What you are asked to do →
Pick every line out of the entries below that has the string "query", and copy it.

Stored data entries
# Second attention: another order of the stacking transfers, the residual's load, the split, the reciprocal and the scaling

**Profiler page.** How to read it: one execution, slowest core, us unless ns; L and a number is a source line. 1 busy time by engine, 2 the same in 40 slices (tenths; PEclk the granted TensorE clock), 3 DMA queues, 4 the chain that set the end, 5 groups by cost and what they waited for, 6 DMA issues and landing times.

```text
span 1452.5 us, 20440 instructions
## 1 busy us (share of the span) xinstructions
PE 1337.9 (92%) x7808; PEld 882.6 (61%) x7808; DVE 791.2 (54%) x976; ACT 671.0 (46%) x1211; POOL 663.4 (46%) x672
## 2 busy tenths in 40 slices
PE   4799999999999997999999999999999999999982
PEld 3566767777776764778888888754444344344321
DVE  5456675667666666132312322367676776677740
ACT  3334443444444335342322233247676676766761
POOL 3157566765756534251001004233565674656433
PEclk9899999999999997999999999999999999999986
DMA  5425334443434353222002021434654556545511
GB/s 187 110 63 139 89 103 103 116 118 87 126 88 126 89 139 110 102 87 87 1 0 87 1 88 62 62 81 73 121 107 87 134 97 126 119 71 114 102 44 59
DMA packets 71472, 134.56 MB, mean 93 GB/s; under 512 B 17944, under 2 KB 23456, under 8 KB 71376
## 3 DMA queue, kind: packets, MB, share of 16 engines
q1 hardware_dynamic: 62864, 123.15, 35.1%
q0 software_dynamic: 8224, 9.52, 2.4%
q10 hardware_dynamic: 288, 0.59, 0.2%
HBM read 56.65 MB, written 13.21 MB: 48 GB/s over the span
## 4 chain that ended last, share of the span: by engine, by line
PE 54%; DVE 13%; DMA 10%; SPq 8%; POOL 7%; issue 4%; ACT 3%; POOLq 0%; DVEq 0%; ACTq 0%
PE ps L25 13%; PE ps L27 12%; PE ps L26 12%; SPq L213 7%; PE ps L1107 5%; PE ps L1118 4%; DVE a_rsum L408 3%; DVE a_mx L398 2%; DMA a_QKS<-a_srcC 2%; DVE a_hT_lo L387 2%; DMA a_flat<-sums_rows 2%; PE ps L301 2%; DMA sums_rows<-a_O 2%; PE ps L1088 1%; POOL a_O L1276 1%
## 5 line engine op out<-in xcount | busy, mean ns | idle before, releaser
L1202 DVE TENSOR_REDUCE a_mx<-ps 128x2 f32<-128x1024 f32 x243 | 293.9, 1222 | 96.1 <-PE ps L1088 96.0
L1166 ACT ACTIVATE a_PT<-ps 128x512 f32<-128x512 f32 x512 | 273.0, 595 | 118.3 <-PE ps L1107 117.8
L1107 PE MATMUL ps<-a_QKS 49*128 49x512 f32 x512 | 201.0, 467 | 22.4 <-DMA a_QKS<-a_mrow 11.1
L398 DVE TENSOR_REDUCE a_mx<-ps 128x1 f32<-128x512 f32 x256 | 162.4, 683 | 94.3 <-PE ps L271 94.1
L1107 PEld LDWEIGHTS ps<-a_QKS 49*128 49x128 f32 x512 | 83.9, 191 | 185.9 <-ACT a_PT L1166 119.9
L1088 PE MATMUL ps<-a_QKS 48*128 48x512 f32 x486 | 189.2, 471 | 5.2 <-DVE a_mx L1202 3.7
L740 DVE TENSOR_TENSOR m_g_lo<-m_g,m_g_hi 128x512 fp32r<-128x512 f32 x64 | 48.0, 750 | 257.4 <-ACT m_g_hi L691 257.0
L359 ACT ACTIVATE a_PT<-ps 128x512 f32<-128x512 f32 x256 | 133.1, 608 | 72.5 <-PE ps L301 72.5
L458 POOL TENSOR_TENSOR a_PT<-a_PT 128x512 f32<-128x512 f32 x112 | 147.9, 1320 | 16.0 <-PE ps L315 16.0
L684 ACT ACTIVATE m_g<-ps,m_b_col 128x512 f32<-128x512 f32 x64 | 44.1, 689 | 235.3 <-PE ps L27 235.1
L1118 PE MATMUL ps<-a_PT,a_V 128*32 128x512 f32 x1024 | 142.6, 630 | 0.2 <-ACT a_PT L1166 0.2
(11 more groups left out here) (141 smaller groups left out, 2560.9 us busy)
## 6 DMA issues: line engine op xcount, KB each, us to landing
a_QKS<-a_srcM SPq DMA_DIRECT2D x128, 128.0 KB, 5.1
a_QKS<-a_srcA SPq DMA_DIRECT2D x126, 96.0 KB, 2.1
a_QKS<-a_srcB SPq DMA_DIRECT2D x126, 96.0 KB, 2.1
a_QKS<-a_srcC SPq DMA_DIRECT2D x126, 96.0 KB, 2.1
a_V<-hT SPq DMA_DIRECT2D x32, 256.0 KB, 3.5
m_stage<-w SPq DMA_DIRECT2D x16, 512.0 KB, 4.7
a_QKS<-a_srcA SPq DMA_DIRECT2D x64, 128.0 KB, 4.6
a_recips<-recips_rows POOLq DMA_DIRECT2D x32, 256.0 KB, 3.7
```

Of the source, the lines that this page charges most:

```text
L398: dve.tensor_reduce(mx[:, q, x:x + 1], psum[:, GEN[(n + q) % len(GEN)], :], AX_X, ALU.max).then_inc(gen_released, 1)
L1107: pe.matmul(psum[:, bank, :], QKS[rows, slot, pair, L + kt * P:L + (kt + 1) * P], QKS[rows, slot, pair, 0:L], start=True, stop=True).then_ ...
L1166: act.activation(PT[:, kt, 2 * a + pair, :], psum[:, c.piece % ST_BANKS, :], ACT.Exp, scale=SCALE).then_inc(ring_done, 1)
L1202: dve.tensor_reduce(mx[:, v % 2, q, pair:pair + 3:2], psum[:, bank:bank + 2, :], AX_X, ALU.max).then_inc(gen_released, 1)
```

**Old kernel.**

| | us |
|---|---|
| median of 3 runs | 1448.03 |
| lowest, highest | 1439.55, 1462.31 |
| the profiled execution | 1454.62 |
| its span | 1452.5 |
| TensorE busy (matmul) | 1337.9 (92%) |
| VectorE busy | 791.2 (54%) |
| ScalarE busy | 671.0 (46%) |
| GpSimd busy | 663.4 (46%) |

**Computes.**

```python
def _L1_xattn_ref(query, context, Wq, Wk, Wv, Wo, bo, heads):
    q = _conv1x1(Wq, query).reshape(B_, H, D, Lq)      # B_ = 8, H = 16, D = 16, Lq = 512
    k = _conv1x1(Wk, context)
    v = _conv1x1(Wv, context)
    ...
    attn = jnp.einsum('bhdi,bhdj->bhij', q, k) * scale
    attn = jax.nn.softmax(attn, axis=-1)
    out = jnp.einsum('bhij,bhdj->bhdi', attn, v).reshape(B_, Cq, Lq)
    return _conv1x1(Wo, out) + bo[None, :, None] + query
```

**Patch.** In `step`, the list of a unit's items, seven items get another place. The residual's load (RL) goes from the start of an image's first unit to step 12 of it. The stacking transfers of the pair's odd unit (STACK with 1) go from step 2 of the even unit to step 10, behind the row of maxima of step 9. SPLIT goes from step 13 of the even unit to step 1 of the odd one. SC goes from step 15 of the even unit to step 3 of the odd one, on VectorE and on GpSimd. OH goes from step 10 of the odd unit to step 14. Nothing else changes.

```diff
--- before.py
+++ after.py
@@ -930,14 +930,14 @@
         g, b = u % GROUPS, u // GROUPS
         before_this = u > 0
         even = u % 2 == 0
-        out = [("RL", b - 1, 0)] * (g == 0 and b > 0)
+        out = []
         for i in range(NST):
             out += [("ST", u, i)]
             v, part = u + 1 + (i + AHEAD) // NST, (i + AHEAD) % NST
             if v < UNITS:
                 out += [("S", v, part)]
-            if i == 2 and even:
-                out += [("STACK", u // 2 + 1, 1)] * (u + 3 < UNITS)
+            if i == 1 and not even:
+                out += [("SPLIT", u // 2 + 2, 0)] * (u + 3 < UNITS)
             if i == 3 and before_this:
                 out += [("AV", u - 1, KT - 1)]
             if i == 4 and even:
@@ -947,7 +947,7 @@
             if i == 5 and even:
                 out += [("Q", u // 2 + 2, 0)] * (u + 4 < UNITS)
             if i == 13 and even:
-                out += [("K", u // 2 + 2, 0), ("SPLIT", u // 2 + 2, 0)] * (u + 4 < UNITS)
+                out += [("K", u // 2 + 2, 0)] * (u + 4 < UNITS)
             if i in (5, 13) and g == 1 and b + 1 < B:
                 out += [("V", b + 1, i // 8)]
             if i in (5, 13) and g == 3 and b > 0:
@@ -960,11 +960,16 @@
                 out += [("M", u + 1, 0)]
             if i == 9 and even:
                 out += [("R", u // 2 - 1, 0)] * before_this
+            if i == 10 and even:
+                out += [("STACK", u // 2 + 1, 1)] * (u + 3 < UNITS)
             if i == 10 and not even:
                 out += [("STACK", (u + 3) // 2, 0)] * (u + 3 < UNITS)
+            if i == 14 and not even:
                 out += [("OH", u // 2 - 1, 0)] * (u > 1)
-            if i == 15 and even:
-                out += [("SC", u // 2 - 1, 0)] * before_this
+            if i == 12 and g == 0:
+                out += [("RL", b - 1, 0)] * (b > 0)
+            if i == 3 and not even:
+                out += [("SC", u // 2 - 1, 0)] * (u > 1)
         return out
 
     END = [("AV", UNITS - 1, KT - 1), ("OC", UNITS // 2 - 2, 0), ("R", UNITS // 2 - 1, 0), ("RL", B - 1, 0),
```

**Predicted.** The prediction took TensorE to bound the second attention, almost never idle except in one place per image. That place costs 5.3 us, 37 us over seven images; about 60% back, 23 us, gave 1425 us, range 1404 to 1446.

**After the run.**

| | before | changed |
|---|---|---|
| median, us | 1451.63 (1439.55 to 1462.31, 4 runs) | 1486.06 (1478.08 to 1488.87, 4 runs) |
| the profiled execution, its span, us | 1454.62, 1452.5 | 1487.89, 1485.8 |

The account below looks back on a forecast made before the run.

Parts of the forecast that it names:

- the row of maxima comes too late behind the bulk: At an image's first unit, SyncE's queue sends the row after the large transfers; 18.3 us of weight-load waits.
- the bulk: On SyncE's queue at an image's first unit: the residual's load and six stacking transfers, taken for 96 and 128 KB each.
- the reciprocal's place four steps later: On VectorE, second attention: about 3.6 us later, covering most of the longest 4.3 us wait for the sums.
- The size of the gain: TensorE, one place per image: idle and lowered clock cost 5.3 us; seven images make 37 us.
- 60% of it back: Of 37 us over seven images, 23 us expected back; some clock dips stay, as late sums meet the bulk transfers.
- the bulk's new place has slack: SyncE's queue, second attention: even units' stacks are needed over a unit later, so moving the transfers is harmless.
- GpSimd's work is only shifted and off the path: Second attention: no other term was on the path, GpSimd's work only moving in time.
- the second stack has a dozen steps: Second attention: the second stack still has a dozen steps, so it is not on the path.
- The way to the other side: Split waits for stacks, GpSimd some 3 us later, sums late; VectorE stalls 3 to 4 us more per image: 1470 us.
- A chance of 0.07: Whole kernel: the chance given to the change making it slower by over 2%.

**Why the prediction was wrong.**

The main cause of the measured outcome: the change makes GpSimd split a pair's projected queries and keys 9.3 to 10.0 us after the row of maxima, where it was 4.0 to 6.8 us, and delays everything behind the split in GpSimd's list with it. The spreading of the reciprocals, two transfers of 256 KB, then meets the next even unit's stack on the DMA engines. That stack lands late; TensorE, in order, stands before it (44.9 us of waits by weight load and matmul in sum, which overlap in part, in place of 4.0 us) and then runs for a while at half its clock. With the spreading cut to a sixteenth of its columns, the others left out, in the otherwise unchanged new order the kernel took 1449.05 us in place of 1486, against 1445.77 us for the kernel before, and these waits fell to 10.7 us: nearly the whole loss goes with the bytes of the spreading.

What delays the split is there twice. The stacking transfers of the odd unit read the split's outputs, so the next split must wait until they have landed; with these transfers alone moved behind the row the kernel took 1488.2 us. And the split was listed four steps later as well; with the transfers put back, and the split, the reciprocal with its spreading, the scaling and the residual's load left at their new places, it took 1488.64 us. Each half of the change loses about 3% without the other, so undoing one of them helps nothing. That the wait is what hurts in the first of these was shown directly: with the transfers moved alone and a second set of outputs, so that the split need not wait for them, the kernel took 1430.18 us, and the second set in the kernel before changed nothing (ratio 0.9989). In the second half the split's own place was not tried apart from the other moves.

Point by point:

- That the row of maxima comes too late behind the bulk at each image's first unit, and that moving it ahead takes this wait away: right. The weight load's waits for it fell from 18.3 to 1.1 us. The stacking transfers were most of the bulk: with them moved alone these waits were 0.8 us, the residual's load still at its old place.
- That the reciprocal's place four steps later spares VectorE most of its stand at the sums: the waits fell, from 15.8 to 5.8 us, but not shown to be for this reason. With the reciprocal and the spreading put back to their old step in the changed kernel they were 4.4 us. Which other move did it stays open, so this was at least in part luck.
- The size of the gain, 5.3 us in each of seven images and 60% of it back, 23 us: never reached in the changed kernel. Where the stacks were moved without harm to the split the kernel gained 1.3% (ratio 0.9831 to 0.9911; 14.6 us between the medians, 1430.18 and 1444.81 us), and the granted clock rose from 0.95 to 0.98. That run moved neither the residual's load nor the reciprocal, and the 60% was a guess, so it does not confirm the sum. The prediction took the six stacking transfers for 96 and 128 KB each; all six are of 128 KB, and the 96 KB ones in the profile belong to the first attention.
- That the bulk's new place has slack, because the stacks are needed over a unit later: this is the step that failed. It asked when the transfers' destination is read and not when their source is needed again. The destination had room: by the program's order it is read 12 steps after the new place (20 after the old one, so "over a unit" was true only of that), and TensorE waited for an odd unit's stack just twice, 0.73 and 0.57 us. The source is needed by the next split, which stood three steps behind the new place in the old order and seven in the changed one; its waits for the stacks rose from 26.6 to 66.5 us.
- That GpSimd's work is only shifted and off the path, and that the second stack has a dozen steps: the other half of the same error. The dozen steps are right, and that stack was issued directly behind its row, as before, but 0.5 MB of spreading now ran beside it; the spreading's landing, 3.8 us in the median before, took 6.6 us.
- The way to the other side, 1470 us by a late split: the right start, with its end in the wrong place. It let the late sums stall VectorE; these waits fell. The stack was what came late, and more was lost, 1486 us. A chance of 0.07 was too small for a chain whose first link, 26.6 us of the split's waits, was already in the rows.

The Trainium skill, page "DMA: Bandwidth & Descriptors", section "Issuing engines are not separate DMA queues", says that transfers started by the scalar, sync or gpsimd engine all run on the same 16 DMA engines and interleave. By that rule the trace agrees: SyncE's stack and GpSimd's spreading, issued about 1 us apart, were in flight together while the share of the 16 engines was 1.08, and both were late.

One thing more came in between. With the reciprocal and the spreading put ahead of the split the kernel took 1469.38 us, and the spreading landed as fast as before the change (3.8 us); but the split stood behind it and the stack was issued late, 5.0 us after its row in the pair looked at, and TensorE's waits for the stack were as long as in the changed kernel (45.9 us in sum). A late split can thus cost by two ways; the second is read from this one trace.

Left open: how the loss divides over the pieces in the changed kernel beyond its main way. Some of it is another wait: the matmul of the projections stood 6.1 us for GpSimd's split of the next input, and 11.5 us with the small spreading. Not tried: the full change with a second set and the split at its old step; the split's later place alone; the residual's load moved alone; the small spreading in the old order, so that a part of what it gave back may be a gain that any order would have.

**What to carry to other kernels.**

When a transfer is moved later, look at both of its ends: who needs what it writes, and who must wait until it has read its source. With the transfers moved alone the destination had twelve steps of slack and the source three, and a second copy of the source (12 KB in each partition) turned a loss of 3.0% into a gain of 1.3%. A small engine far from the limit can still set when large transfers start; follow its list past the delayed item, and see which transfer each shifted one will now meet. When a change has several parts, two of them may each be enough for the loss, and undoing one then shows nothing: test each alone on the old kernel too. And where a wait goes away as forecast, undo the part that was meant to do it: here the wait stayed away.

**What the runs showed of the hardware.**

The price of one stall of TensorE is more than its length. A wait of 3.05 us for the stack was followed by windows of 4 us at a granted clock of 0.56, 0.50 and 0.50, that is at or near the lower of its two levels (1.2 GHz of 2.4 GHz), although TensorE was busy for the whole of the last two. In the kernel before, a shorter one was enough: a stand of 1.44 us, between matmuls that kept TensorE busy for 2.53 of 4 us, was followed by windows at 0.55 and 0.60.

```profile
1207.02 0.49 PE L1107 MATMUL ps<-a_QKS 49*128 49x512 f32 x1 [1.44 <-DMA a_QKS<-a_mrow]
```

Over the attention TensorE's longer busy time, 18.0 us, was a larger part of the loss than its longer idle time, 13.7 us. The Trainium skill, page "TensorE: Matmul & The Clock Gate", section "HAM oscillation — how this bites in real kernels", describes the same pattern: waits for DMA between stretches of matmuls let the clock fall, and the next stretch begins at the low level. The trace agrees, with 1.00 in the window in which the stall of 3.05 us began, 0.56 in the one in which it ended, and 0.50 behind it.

Response box →
def _L1_xattn_ref(query, context, Wq, Wk, Wv, Wo, bo, heads):
    q = _conv1x1(Wq, query).reshape(B_, H, D, Lq)      # B_ = 8, H = 16, D = 16, Lq = 512
    return _conv1x1(Wo, out) + bo[None, :, None] + query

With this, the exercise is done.